Radio Golf

August Wilson's final play, 'Radio Golf,' is a story about immigration. Immigration, to most of us here, is usually defined as a group of people who have left their native country and made a new home in America.

Then there is the movement of people from one part of a country to another that is also referred to as a kind of immigration, such as the relocation of African-Americans from the South after the Civil War to the North. Wilson, however, addresses a third kind of immigration: the movement of the poor from ghettos into the white middle class.

Roosevelt Hicks is just such an immigrant, and though he knows that many other blacks consider him an Uncle Tom, and white people use him as a front for business ventures, he doesn't care: bank vice president, golf at the country club, owner of a Lexus. Life is good.

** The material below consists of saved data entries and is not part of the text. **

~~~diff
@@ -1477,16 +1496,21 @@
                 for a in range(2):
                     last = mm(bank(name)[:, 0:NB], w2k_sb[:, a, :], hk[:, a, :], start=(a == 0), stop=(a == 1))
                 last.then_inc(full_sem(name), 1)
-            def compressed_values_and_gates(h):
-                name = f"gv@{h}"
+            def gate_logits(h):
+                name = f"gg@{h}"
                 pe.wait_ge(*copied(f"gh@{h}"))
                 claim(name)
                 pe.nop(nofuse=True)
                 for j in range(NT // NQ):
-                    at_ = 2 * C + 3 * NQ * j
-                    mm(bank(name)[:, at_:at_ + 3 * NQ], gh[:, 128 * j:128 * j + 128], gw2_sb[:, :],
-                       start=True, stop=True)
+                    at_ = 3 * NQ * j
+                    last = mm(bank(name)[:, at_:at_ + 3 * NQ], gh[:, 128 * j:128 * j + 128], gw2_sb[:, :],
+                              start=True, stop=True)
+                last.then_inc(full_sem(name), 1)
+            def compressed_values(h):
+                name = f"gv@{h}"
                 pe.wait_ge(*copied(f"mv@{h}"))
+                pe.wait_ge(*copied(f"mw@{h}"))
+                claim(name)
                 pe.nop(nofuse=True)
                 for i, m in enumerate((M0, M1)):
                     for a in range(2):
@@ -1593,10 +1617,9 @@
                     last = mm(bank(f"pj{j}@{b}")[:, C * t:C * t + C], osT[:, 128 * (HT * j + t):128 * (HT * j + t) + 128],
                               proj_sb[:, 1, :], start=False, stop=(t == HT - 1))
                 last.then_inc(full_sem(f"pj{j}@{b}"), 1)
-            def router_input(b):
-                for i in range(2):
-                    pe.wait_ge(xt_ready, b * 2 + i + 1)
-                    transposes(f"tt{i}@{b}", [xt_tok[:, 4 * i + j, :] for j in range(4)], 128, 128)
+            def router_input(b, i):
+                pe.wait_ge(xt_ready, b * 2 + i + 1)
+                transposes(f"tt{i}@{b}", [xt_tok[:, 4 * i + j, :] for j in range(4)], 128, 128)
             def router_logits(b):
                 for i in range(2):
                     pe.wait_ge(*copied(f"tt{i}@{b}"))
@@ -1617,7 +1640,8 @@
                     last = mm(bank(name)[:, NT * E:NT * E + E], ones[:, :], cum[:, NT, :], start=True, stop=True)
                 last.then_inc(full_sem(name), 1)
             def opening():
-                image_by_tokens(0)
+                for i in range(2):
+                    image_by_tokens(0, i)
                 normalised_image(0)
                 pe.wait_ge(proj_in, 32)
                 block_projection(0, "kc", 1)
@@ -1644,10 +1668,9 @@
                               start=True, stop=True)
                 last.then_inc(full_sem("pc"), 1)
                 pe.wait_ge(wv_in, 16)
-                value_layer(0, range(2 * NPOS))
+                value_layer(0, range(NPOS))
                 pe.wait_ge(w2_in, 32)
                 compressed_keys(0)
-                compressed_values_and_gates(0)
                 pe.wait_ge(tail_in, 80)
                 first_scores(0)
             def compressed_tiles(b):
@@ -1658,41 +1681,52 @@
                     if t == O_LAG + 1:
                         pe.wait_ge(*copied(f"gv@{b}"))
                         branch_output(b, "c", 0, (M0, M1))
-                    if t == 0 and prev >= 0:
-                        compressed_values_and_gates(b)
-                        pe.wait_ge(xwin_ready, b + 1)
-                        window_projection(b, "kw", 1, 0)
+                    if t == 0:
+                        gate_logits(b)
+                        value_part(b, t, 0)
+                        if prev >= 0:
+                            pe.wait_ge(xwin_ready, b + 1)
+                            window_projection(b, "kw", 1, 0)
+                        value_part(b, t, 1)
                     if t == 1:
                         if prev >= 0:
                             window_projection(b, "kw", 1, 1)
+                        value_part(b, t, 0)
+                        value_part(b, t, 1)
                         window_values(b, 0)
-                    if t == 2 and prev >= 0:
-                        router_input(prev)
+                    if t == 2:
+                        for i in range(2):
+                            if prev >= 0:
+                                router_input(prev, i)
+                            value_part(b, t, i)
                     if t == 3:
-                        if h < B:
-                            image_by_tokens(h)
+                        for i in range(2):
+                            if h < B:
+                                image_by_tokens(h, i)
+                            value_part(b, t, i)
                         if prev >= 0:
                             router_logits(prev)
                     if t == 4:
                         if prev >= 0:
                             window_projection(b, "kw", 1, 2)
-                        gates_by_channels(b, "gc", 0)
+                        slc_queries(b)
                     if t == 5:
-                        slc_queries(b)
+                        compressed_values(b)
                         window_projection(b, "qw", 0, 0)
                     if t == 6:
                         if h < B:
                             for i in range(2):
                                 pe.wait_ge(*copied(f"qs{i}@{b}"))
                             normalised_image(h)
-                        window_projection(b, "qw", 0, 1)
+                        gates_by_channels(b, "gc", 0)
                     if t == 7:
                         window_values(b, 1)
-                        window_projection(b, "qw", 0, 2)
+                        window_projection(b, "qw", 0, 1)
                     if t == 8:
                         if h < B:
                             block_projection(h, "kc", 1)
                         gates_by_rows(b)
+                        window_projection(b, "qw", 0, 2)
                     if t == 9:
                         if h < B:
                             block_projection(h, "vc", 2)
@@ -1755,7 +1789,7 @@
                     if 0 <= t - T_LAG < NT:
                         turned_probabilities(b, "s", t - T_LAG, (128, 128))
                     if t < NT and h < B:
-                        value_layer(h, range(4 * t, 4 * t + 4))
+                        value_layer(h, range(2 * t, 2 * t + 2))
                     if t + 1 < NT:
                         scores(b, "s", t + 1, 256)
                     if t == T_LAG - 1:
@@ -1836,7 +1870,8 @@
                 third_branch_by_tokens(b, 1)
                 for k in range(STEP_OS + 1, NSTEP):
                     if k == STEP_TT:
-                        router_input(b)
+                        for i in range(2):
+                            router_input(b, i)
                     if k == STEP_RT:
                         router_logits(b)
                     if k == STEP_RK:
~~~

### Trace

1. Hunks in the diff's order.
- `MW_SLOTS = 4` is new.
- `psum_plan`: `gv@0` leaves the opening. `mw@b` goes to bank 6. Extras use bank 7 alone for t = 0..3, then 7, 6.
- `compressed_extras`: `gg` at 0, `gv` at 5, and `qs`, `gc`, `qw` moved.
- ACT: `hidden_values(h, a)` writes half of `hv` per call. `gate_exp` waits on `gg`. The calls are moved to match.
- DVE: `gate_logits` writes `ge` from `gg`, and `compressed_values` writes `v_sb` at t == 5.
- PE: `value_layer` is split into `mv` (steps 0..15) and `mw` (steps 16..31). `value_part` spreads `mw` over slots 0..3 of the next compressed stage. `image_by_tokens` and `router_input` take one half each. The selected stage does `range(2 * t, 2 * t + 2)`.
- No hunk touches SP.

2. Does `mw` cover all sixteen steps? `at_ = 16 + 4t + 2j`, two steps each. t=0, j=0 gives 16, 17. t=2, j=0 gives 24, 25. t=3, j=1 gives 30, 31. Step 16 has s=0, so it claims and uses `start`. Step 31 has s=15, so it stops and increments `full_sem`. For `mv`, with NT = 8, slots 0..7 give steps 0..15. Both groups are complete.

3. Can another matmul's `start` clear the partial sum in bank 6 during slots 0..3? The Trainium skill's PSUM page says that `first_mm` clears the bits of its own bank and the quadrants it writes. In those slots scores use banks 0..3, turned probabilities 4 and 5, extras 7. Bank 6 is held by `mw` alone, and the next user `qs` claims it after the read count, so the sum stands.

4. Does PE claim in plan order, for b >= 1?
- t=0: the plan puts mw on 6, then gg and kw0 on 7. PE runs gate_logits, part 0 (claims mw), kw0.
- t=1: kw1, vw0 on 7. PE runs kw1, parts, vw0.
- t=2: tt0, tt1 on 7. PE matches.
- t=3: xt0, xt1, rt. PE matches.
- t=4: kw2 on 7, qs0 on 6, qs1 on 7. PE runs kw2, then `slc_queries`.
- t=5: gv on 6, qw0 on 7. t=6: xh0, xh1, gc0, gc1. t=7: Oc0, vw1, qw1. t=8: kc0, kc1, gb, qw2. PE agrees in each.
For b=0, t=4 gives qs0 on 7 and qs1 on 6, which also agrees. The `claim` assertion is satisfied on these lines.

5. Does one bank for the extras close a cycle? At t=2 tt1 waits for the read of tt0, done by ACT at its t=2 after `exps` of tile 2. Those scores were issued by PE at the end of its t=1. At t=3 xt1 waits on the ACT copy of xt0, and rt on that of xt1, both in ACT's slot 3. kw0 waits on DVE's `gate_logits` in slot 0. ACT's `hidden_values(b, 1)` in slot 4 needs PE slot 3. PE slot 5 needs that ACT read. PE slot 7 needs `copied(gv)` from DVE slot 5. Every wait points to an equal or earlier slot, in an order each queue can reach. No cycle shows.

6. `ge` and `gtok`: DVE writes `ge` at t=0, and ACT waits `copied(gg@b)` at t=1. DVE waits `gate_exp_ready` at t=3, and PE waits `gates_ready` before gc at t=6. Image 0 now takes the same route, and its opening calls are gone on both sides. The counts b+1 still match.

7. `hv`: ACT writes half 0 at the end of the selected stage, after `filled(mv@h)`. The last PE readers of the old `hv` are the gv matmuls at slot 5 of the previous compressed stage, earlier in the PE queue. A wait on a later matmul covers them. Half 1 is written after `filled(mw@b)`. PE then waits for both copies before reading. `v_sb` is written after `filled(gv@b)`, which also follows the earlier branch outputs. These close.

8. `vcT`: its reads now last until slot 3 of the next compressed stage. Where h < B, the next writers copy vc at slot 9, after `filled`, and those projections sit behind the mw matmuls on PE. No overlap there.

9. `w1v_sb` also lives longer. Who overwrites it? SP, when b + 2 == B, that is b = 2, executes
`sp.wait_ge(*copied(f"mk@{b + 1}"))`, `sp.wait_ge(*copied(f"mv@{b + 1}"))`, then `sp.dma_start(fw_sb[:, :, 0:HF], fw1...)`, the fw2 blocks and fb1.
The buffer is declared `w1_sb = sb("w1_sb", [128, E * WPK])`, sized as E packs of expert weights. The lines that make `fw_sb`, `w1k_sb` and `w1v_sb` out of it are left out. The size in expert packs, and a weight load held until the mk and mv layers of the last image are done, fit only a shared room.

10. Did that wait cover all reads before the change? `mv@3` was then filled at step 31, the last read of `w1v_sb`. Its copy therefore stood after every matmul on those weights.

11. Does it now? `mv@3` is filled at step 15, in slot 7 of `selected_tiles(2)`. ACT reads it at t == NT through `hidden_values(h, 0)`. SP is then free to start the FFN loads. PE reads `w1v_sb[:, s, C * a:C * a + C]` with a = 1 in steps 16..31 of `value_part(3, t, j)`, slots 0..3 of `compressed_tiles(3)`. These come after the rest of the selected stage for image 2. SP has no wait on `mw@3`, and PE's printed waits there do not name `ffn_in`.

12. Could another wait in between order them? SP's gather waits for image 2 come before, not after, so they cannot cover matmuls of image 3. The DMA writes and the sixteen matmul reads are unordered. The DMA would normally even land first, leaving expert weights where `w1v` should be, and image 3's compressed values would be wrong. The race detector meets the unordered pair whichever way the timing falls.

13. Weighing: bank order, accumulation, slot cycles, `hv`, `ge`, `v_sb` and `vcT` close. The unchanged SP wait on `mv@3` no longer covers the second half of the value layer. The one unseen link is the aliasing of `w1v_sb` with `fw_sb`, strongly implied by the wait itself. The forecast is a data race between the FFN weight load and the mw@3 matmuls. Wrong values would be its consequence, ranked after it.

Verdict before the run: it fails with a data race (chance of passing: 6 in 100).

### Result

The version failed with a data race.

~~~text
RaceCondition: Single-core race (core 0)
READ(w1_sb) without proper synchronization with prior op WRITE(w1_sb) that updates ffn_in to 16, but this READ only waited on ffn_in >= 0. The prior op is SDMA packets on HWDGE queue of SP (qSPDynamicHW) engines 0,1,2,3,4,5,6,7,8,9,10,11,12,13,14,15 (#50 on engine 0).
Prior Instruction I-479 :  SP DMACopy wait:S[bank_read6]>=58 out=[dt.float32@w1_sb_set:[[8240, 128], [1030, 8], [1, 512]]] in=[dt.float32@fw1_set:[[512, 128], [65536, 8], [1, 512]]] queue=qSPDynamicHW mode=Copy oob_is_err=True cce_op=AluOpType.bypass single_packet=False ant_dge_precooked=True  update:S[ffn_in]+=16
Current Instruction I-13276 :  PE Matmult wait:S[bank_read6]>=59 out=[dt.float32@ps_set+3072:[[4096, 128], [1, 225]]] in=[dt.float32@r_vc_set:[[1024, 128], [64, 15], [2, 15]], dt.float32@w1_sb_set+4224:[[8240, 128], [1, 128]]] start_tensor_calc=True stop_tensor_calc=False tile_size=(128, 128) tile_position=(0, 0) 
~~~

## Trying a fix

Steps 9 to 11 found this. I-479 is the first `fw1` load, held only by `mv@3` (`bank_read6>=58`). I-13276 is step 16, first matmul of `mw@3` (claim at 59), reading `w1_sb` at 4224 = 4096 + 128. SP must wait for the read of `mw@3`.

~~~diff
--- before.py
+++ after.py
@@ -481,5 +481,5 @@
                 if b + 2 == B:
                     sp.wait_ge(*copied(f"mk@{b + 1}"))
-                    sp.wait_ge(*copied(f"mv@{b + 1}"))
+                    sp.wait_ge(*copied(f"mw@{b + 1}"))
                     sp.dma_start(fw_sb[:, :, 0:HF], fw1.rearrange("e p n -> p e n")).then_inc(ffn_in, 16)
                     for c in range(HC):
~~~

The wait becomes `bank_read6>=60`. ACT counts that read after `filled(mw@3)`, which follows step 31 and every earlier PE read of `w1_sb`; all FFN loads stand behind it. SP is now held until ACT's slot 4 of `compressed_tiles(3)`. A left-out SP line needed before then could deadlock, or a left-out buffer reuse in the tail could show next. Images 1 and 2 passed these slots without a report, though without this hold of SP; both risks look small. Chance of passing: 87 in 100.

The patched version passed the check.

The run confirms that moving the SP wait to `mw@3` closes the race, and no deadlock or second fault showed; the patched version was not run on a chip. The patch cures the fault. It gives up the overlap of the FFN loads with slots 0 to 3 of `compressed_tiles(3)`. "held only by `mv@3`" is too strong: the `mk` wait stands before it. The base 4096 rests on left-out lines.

Roosevelt is a character making his way in 'Radio Golf,' and it is explosive. In the nine plays that preceded this one, chronicling the black experience in America from 1900 to the 1990s, racism has always been a subtext. This is the first one, however, in which Wilson has tackled the black-white issue head-on and written an in-your-face play.

Roosevelt's partner, the upwardly mobile Harmond Wilks -- a Barack Obama type -- played handsomely by the incomparable Harry Lennix, is running as the first black candidate for mayor of Pittsburgh, and his path for the future is crystal clear; that is, till the past knocks on the door of Bedford Hills Redevelopment office.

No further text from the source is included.